Exercise prompt:
The answer should contain every entry below, copied exactly.

Source data START

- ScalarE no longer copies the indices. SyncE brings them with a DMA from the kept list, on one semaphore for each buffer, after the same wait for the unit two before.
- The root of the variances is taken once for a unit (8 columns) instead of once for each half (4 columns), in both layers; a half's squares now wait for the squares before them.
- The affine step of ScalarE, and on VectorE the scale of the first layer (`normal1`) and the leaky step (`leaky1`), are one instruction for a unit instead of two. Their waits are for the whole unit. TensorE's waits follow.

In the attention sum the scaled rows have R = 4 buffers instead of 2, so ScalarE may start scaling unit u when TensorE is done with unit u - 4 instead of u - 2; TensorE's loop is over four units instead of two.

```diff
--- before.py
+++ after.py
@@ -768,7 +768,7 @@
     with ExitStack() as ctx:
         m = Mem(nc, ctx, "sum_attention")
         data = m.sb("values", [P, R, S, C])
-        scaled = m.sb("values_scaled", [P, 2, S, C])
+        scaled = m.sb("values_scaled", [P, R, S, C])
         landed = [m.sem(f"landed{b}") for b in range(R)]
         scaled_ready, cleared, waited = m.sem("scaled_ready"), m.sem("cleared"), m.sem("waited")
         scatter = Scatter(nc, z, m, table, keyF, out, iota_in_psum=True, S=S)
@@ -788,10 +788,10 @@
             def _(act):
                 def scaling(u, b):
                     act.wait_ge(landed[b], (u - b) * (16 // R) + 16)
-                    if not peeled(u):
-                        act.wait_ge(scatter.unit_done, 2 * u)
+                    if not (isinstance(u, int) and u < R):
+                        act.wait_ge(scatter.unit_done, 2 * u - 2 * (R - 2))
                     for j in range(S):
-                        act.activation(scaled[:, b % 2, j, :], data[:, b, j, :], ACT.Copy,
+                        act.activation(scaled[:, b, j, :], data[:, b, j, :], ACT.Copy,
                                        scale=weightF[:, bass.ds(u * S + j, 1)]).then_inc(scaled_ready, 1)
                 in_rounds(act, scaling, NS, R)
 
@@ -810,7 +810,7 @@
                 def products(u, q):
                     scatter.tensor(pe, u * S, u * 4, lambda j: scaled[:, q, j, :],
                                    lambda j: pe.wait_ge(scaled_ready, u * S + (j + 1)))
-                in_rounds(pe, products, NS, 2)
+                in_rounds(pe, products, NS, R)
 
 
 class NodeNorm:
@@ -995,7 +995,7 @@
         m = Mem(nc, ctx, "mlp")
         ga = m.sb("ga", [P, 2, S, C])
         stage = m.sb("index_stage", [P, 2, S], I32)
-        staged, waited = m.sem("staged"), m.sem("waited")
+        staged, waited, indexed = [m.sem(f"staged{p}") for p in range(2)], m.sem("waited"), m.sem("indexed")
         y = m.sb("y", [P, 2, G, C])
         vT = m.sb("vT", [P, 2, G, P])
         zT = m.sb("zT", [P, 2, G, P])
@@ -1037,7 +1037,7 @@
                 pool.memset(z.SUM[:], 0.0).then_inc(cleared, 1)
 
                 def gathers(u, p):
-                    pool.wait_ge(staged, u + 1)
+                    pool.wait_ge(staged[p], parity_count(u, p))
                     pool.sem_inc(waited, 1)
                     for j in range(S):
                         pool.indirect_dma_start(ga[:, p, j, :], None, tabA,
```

Source data END

Output below:
- ScalarE no longer copies the indices. SyncE brings them with a DMA from the kept list, on one semaphore for each buffer, after the same wait for the unit two before.
- The root of the variances is taken once for a unit (8 columns) instead of once for each half (4 columns), in both layers; a half's squares now wait for the squares before them.
- The affine step of ScalarE, and on VectorE the scale of the first layer (`normal1`) and the leaky step (`leaky1`), are one instruction for a unit instead of two. Their waits are for the whole unit. TensorE's waits follow.

In the attention sum the scaled rows have R = 4 buffers instead of 2, so ScalarE may start scaling unit u when TensorE is done with unit u - 4 instead of u - 2; TensorE's loop is over four units instead of two.

```diff
--- before.py
+++ after.py
@@ -768,7 +768,7 @@
     with ExitStack() as ctx:
         m = Mem(nc, ctx, "sum_attention")
         data = m.sb("values", [P, R, S, C])
-        scaled = m.sb("values_scaled", [P, 2, S, C])
+        scaled = m.sb("values_scaled", [P, R, S, C])
         landed = [m.sem(f"landed{b}") for b in range(R)]
         scaled_ready, cleared, waited = m.sem("scaled_ready"), m.sem("cleared"), m.sem("waited")
         scatter = Scatter(nc, z, m, table, keyF, out, iota_in_psum=True, S=S)
@@ -788,10 +788,10 @@
             def _(act):
                 def scaling(u, b):
                     act.wait_ge(landed[b], (u - b) * (16 // R) + 16)
-                    if not peeled(u):
-                        act.wait_ge(scatter.unit_done, 2 * u)
+                    if not (isinstance(u, int) and u < R):
+                        act.wait_ge(scatter.unit_done, 2 * u - 2 * (R - 2))
                     for j in range(S):
-                        act.activation(scaled[:, b % 2, j, :], data[:, b, j, :], ACT.Copy,
+                        act.activation(scaled[:, b, j, :], data[:, b, j, :], ACT.Copy,
                                        scale=weightF[:, bass.ds(u * S + j, 1)]).then_inc(scaled_ready, 1)
                 in_rounds(act, scaling, NS, R)
 
@@ -810,7 +810,7 @@
                 def products(u, q):
                     scatter.tensor(pe, u * S, u * 4, lambda j: scaled[:, q, j, :],
                                    lambda j: pe.wait_ge(scaled_ready, u * S + (j + 1)))
-                in_rounds(pe, products, NS, 2)
+                in_rounds(pe, products, NS, R)
 
 
 class NodeNorm:
@@ -995,7 +995,7 @@
         m = Mem(nc, ctx, "mlp")
         ga = m.sb("ga", [P, 2, S, C])
         stage = m.sb("index_stage", [P, 2, S], I32)
-        staged, waited = m.sem("staged"), m.sem("waited")
+        staged, waited, indexed = [m.sem(f"staged{p}") for p in range(2)], m.sem("waited"), m.sem("indexed")
         y = m.sb("y", [P, 2, G, C])
         vT = m.sb("vT", [P, 2, G, P])
         zT = m.sb("zT", [P, 2, G, P])
@@ -1037,7 +1037,7 @@
                 pool.memset(z.SUM[:], 0.0).then_inc(cleared, 1)
 
                 def gathers(u, p):
-                    pool.wait_ge(staged, u + 1)
+                    pool.wait_ge(staged[p], parity_count(u, p))
                     pool.sem_inc(waited, 1)
                     for j in range(S):
                         pool.indirect_dma_start(ga[:, p, j, :], None, tabA,
```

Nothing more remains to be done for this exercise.